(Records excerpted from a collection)
*****

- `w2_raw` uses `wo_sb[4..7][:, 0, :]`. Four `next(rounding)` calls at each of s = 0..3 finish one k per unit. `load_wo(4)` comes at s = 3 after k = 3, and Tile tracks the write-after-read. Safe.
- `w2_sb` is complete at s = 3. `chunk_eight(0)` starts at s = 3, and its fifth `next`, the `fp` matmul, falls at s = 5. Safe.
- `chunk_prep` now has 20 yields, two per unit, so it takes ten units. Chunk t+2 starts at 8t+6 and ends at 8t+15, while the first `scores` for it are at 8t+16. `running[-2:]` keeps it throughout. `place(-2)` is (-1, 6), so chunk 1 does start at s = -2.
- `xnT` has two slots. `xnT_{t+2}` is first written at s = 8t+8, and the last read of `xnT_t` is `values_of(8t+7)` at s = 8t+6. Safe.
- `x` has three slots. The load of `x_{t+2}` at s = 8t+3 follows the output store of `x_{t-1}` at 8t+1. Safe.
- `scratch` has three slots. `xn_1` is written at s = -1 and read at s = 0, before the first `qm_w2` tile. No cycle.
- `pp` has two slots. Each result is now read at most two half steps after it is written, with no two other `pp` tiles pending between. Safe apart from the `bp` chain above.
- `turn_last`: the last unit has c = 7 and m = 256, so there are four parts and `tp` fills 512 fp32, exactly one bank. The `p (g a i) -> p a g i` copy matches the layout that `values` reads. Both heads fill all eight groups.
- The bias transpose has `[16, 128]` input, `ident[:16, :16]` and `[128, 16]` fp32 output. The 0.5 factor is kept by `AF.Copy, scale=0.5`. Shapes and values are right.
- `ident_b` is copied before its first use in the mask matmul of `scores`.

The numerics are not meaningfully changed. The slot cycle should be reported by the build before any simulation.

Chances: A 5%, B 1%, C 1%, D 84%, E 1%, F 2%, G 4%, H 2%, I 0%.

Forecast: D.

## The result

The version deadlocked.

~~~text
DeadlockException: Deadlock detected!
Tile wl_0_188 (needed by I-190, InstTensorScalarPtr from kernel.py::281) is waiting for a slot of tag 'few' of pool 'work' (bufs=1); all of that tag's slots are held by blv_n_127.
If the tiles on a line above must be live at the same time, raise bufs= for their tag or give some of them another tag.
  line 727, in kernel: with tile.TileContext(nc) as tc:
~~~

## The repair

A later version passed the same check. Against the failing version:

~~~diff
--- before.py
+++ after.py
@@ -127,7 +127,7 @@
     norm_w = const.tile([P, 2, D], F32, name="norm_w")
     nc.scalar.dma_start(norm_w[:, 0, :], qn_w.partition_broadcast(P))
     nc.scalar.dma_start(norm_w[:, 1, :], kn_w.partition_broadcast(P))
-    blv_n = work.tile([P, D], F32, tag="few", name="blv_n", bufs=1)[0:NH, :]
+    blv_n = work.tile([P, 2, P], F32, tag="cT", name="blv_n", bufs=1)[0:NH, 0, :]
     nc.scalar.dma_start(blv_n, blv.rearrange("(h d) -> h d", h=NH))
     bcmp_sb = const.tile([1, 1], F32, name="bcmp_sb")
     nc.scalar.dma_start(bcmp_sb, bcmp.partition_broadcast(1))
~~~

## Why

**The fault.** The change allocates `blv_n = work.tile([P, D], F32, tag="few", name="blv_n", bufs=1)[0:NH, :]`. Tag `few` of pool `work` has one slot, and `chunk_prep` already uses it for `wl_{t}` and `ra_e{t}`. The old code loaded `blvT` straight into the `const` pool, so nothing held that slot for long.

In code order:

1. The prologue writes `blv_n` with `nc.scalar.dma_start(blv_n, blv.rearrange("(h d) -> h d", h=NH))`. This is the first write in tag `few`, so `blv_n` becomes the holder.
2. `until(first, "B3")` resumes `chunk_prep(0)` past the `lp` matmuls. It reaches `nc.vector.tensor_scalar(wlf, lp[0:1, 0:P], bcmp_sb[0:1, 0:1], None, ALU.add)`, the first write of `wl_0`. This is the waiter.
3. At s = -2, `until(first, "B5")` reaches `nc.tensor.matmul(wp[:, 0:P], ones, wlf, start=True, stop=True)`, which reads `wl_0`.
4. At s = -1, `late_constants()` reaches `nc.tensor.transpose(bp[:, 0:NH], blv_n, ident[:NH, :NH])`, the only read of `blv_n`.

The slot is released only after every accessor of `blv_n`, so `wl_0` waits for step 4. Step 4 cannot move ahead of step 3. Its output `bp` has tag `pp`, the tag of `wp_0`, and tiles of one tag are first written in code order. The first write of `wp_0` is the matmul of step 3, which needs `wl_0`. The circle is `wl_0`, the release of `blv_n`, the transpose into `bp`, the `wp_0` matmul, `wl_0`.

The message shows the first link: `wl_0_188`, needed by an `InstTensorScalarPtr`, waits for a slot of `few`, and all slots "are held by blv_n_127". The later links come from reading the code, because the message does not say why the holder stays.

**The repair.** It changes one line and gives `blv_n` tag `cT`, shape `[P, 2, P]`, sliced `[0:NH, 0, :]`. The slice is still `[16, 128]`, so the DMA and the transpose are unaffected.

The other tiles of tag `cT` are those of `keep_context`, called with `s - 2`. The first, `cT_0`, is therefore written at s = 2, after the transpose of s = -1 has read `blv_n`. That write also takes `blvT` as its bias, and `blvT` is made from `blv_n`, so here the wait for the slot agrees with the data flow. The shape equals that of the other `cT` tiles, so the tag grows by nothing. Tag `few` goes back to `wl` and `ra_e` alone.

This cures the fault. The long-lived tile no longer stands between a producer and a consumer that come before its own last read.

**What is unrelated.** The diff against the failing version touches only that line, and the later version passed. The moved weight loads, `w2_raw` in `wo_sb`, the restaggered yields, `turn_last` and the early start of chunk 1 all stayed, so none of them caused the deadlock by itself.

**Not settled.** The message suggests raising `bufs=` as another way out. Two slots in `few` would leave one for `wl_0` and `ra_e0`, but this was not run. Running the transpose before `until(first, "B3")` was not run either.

*****

• _The problem_
The expected answer is a copy of each line in the records that holds the word "same".

• _Answer space_
If the tiles on a line above must be live at the same time, raise bufs= for their tag or give some of them another tag.
A later version passed the same check. Against the failing version:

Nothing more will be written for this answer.